Do you know what the paradox is? The more we protect ourselves, the more comforts we seek or the more distractions we crave to take us away from the discomfort that these problems cause, the more the threshold of what we consider problematic decreases and, therefore, the more our discomfort and suffering increases.
Excessive comforts prevent us from dealing with life’s little problems, thus limiting our opportunities to develop frustration to tolerance or resilience. As a result, we become weaker and more unhappy people, lacking the proper psychological tools to deal with life’s real problems.

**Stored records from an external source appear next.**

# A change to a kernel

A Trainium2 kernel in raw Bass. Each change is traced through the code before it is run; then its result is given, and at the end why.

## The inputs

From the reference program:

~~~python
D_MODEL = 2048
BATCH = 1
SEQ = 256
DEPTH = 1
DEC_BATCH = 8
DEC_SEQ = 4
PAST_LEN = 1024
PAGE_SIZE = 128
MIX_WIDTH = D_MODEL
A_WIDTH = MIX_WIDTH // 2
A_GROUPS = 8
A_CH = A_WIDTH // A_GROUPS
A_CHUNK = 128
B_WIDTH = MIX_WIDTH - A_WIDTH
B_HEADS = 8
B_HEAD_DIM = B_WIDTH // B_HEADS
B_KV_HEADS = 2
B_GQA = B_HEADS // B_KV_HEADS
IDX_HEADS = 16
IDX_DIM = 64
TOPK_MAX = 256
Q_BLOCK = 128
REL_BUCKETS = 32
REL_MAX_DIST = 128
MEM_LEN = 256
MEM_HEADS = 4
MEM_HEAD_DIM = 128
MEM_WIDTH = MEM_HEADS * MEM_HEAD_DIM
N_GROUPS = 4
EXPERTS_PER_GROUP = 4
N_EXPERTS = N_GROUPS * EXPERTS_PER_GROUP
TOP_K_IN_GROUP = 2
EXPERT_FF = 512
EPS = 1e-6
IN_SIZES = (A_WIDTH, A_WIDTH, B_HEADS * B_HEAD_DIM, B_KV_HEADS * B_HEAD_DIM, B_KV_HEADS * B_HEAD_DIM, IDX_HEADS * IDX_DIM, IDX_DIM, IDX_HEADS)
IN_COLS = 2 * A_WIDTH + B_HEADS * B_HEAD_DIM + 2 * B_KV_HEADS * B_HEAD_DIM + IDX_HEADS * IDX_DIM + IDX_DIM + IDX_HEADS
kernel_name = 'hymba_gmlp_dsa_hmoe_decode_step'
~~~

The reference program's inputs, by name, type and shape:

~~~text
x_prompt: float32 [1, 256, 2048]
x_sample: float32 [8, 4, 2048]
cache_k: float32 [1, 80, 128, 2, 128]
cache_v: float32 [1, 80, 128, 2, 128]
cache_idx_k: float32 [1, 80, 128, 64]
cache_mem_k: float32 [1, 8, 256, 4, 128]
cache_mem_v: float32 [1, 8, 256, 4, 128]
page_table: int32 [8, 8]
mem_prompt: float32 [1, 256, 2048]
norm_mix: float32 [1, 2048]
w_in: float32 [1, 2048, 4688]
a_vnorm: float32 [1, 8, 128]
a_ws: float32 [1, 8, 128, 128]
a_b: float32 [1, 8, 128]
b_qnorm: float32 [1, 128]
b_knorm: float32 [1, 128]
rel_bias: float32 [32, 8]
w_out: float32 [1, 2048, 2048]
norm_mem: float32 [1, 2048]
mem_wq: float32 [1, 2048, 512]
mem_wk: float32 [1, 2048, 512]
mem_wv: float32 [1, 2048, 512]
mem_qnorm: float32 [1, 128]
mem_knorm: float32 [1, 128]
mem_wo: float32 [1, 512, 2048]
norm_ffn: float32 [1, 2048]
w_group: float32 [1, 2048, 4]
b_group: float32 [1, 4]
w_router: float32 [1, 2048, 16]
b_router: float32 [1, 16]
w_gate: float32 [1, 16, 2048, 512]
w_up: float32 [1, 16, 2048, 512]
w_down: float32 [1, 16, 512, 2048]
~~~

Too much comfort transforms us into hypersensitive and hyperreactive people. It leaves us with emotions on the surface, ready to turn any setback into a drama that makes us lose sleep. As a result, it’s not uncommon for us to feel stressed, overwhelmed, and dissatisfied.
How do we get out of that loop?
The solution does not lie in becoming a masochist. Seeking comfort or trying to feel comfortable is not bad. In fact, it’s etched into our DNA. We have evolved to conserve our energy and avoid risks, where possible. The problem are the excesses.
“If we think of a typical day, it is largely governed by the inventions of the last 100 years. In the last century we have done nothing more than fill our homes with objects designed to simplify our life or make it more comfortable: increasingly soft and comfortable mattresses, electrical appliances that can replace us in many domestic tasks and the ubiquitous smartphone ready to satisfy all our needs or curiosities with a simple touch of the finger.
“What was once considered a luxury reserved for the lucky few is now the norm. And every time our comfort level increases, instead of being thankful we complain if for some reason we are forced to relive the old normal, which we now find unacceptable,” Michael Easter wrote in his book “The Comfort Crisis.”
As conditions have changed, our perception of problems has changed too, so that we now see things as difficulties that would not have been a few decades ago, such as running out of batteries or the food that we have ordered is not yet arrived. It is enough to remember that the fall of services such as WhatsApp, Facebook and Instagram causes waves of panic and triggers calls to psychologists.
Our resilience and risk tolerance level have declined dramatically. As hunter-gatherers, avoiding risk and failure at all costs could mean the difference between life and death. But this attitude of extreme caution applied today can lead us to the most absolute immobility, convinced that a professional or personal failure is equivalent to being attacked by a bear!
Instead, we must voluntarily expose ourselves to what we fear, find exhausting, difficult, or uncomfortable. One of the practices that Easter recommends is “misogi,” a term that derives from an ancient Shinto purification practice, that involved taking an annual bath under a waterfall of frozen water in the forests of Japan to purify, but also to test yourself.
Obviously, it is not necessary to replicate that challenge to the letter, the key lies in finding what represents a challenge for us and not only encourages us to timidly get out of our comfort zone but to leave it behind completely. This way we will be able to put ourselves to the test, we will regain confidence in our potentialities and, above all, we will readjust our perspective, so that we give each problem the place it deserves in our lives. No more no less.
Sources:
Gilbert, D. T. et. Al. (2018) Prevalence-induced concept change in human judgment. Science; 360(6396):1465-1467.
Easter, M. (2021) The comfort crisis: Embrace Discomfort to Reclaim Your Wild, Happy, Healthy Self. Michael Easter. Nueva York: Rodale Books.